Taken together, these data suggest that RNU44, commonly used for normalisation of miRNA (especially as it appears in the Applied Biosystems Megaplex Pool and Low-Density miRNA array), is a poor choice of normalisation gene. U6 appears the most stable of the snoRNAs tested in breast cancer. Caution should be exercised in using RNU43 and RNU48. RNU43, RNU44 and RNU48 were recommended by manufacturers, because of their stability across multiple normal tissue types (Wong et al, 2007), rather than their stability between normal compared with tumour tissue, or different grades of tumour.

The reason for the association between these snoRNAs and clinicopathological factors is not known at present. Many occur in polycistronic clusters, or in imprinted regions, suggesting that they are specifically regulated and in turn have specific regulatory roles in the differential modification of selected target RNAs and in the synthesis of ribosomal proteins (Mattick and Makunin, 2005).

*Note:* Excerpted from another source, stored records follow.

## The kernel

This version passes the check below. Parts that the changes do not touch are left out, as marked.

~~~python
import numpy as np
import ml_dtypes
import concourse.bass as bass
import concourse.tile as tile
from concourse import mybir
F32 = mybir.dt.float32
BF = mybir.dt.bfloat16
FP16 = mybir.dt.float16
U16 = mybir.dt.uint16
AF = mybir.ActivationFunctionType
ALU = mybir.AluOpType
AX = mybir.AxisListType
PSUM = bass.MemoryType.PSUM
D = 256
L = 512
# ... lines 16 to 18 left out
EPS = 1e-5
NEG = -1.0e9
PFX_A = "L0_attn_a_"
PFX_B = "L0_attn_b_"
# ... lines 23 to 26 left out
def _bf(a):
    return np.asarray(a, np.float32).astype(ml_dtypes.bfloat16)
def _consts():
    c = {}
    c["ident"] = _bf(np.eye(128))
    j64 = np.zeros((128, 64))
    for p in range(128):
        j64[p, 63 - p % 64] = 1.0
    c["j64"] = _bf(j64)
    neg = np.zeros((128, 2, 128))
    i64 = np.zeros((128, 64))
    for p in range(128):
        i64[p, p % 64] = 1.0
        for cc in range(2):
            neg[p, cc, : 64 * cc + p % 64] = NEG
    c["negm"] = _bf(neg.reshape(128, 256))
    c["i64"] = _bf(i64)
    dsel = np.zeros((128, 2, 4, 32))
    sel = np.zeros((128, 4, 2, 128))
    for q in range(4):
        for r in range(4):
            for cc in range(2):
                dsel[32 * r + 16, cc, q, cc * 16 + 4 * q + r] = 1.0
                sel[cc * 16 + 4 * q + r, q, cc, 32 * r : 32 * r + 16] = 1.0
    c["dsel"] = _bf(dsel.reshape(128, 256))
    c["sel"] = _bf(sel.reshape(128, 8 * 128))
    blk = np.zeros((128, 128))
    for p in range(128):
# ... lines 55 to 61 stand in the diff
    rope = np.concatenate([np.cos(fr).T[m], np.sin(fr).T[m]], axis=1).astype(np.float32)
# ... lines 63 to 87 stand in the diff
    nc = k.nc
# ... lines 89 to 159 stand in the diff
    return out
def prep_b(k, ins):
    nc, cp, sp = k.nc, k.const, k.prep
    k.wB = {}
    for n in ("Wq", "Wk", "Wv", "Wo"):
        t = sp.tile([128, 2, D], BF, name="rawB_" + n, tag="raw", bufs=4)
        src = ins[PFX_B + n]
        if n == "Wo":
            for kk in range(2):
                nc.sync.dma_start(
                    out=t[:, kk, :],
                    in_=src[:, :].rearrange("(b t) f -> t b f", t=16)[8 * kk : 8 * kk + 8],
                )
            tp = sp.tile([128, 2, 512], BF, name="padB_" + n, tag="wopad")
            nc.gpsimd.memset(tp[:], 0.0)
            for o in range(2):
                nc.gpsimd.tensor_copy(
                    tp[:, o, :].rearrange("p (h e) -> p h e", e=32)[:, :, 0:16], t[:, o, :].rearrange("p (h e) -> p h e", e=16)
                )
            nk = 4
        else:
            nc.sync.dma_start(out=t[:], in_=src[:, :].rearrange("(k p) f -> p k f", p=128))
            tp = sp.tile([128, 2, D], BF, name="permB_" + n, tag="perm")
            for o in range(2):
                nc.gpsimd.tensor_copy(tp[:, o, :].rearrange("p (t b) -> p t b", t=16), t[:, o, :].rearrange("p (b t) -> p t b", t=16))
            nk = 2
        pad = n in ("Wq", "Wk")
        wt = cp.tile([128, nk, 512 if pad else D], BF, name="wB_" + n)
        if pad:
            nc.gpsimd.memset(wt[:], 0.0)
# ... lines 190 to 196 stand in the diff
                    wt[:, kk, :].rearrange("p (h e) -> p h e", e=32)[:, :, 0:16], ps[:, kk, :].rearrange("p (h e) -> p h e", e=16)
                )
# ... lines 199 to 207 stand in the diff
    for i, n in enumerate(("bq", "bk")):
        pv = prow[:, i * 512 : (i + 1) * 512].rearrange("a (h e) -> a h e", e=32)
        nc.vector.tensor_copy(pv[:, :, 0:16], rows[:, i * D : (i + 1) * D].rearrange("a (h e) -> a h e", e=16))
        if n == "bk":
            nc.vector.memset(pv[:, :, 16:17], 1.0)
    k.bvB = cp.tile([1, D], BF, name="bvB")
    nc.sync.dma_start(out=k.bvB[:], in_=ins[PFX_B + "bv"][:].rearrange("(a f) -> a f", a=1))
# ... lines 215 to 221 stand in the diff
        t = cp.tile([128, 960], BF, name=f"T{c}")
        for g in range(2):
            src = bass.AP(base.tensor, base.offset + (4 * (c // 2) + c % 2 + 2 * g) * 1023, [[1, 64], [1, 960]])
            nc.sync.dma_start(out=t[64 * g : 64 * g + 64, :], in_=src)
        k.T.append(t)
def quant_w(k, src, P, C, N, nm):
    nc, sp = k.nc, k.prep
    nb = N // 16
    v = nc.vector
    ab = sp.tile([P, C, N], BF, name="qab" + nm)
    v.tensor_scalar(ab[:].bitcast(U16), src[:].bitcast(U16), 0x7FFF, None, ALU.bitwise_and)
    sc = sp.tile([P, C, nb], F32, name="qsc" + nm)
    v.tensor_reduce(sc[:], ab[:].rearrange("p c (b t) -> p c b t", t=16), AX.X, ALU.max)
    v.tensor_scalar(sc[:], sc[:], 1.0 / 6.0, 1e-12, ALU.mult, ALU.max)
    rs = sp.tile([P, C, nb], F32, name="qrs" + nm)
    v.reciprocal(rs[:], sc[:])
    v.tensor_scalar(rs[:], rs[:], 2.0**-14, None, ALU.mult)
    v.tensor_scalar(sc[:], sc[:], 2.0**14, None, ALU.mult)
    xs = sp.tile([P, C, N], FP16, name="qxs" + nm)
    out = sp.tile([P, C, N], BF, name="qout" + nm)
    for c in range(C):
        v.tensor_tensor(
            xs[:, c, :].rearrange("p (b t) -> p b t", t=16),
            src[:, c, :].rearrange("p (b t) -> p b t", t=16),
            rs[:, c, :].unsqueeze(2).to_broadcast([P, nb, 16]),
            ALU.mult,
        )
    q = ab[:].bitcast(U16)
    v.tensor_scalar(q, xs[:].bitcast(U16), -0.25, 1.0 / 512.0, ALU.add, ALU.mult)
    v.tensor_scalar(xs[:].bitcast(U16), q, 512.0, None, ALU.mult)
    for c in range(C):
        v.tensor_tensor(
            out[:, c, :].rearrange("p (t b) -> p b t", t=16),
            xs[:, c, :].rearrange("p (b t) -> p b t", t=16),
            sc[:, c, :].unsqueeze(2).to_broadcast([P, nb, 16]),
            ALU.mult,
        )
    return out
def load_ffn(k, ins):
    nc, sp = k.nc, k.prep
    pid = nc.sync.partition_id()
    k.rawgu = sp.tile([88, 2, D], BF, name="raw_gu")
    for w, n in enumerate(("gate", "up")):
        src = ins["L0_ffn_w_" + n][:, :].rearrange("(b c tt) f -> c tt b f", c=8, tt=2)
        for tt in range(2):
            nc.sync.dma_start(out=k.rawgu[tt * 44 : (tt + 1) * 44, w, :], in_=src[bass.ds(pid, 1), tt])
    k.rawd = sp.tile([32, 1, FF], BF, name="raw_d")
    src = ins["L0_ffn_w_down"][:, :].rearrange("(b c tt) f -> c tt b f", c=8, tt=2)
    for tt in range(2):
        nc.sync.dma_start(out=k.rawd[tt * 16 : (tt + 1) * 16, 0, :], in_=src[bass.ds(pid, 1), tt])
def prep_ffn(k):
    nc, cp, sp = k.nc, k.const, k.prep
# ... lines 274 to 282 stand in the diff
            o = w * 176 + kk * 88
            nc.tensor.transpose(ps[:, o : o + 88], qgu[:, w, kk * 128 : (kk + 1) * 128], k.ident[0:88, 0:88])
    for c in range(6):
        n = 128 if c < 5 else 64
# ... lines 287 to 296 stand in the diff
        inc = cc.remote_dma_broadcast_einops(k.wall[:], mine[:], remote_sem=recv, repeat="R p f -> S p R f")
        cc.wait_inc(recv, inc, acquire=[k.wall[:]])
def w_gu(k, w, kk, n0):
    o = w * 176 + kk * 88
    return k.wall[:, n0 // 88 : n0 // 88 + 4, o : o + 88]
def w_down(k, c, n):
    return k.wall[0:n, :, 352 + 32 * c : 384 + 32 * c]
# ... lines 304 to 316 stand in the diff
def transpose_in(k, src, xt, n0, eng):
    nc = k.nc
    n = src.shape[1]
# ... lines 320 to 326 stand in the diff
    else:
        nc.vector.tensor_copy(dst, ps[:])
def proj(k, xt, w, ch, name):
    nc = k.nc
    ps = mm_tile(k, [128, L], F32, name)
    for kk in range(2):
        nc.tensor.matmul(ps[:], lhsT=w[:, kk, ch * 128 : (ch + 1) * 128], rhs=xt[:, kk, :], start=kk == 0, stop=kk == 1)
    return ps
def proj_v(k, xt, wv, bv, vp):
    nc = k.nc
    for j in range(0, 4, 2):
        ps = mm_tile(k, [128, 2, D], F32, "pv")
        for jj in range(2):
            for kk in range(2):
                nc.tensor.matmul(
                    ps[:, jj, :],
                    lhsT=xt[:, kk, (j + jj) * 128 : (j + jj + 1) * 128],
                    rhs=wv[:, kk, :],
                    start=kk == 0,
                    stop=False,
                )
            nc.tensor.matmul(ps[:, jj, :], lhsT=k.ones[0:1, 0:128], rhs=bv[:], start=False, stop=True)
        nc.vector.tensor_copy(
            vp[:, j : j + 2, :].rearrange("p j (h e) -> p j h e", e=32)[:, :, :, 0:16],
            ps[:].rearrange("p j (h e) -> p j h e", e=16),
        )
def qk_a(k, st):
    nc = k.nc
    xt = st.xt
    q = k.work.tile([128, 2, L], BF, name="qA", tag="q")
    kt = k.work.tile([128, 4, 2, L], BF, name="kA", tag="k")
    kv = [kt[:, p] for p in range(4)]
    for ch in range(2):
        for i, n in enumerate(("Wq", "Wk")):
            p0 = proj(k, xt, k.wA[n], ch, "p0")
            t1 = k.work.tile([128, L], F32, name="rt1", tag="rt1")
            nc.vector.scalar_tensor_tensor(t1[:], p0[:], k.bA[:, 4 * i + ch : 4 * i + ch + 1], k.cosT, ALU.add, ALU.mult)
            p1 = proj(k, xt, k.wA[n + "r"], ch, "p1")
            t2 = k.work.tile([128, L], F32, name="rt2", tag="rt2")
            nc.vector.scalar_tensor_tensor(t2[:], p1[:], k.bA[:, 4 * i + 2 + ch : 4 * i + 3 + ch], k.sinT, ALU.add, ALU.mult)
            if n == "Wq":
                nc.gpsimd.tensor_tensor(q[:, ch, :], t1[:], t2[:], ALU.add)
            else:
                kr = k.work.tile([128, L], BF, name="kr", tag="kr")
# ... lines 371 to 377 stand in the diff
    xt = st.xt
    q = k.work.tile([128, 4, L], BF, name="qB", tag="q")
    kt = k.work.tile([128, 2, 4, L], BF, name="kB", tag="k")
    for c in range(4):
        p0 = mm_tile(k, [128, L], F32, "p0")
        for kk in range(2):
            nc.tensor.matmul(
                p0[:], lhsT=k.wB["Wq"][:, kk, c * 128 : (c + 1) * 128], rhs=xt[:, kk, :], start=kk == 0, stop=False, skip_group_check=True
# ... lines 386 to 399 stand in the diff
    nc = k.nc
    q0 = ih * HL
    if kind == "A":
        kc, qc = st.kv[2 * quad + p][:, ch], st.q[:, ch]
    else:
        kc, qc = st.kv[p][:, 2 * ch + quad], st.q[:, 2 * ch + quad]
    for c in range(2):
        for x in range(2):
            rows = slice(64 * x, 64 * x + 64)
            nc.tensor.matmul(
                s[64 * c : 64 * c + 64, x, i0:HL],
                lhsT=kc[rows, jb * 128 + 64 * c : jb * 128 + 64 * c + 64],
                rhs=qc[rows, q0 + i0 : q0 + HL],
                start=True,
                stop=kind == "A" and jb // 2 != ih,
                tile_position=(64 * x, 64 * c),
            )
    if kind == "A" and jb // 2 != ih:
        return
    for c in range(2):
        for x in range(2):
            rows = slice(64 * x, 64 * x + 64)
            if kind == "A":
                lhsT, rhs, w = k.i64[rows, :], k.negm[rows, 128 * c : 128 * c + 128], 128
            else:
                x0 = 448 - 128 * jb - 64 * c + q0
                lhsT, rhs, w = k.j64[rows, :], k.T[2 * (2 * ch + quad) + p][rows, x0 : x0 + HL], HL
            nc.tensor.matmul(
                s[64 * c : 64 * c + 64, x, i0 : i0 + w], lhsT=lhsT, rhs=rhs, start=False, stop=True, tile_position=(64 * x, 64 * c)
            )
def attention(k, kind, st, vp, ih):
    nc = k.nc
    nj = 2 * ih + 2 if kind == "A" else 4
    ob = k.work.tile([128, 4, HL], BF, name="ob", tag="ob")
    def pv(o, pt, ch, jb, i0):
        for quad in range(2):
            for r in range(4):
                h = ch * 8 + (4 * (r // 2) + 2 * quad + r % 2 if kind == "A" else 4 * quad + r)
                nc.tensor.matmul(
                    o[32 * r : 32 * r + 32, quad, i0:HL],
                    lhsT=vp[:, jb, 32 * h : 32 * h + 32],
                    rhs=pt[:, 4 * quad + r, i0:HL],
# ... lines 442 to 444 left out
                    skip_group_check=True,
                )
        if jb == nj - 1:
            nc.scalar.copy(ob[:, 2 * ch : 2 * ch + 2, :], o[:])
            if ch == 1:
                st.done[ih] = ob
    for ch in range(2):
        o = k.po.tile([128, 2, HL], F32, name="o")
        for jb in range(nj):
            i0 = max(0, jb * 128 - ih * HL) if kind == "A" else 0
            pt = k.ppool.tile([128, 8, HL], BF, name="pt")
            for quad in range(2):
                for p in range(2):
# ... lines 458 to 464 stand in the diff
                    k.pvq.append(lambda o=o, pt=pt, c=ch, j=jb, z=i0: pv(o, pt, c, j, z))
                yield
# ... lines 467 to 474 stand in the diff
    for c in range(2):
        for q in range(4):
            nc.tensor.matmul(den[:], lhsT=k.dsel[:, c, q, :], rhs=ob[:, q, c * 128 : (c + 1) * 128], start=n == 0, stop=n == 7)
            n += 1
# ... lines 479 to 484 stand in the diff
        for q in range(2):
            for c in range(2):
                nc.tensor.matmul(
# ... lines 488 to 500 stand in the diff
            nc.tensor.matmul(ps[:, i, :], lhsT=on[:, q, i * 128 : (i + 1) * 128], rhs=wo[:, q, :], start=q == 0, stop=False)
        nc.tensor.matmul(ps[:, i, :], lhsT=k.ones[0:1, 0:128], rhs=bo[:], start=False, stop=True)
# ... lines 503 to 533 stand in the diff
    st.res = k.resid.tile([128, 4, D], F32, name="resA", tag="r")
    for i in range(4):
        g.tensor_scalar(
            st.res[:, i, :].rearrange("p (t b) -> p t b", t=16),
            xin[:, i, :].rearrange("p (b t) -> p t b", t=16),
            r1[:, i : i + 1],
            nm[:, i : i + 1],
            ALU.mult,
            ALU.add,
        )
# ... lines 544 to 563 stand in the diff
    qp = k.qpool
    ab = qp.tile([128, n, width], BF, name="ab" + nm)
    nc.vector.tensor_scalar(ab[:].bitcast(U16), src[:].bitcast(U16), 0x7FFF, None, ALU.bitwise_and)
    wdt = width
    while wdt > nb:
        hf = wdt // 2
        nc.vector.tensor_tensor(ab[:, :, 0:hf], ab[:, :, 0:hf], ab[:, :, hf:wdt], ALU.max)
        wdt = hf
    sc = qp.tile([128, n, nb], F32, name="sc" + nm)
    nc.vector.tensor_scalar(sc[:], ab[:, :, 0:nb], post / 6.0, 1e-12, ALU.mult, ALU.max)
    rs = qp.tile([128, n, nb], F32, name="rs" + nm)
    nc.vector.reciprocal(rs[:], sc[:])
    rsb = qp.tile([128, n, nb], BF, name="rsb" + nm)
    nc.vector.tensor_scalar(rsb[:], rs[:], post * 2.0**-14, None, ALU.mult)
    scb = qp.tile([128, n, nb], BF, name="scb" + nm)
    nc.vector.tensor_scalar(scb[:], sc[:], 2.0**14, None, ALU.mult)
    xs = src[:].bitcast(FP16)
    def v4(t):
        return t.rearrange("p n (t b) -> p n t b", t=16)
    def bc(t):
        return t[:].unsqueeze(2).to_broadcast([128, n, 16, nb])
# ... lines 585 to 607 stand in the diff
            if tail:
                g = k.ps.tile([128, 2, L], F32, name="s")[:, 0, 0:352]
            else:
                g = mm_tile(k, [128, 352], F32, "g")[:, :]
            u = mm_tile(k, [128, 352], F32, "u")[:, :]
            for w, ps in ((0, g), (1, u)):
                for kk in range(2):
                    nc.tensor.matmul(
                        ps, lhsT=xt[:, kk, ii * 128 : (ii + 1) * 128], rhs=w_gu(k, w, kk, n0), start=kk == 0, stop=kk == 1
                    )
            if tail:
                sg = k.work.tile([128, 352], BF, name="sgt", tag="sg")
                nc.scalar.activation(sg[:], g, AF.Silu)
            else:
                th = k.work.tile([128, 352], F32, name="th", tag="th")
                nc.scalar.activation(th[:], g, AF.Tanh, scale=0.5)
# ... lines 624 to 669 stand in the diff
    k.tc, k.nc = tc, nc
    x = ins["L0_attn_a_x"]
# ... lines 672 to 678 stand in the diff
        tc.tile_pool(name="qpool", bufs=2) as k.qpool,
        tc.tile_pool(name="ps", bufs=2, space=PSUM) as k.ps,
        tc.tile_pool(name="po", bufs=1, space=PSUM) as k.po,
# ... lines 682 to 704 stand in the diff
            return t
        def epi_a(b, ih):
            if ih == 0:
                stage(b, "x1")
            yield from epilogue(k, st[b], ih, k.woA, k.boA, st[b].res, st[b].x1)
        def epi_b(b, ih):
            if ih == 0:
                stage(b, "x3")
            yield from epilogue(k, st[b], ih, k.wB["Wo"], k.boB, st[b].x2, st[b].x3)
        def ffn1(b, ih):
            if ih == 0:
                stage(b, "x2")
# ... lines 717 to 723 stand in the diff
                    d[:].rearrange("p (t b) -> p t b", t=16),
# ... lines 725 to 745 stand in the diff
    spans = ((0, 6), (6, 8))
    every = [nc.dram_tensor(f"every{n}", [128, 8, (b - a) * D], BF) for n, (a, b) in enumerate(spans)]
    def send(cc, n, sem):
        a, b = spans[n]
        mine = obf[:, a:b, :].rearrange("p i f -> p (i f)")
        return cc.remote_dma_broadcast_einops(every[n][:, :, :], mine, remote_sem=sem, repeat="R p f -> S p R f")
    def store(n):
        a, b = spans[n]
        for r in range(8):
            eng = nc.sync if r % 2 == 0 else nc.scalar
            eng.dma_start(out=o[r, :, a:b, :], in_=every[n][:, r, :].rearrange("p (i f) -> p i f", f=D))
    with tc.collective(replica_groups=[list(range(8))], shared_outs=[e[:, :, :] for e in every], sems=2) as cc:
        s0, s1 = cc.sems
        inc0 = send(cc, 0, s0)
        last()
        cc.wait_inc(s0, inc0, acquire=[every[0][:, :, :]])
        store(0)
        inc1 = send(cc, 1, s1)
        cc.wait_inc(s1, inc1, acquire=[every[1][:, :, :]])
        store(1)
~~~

Ribosomal DNA occurs at many known recombination hot spots (Stults et al, 2009) and ribosomal proteins are known to be dysregulated in cancer (van Riggelen et al, 2010), but little is known about how this occurs, or the role of their intronic snoRNAs. We noted generally lower levels of the snoRNAs in association with poor prognosis or more aggressive tumours. A decrease in ribosomal protein biogenesis may contribute to chromosomal instability, a hallmark of cancer. For example, depletion of RPL3 (and other members of the Yph1 complex) resulted in an increase in abnormal mitoses and aberrant metaphase plates (Killian et al, 2004). Additionally, many chemotherapeutic agents inhibit the biogenesis of ribosomes (Killian et al, 2004), so downregulating these proteins may evade chemotherapy.

In summary, the clear dysregulation of multiple snoRNAs and their host genes in cancer suggests a novel area of research in cancer initiation and progression. Their use as reference genes can introduce bias when determining miRNA expression, which is reduced by the use of U6, and by validating tissue-specific control genes in relevant cancer (rather than normal) samples.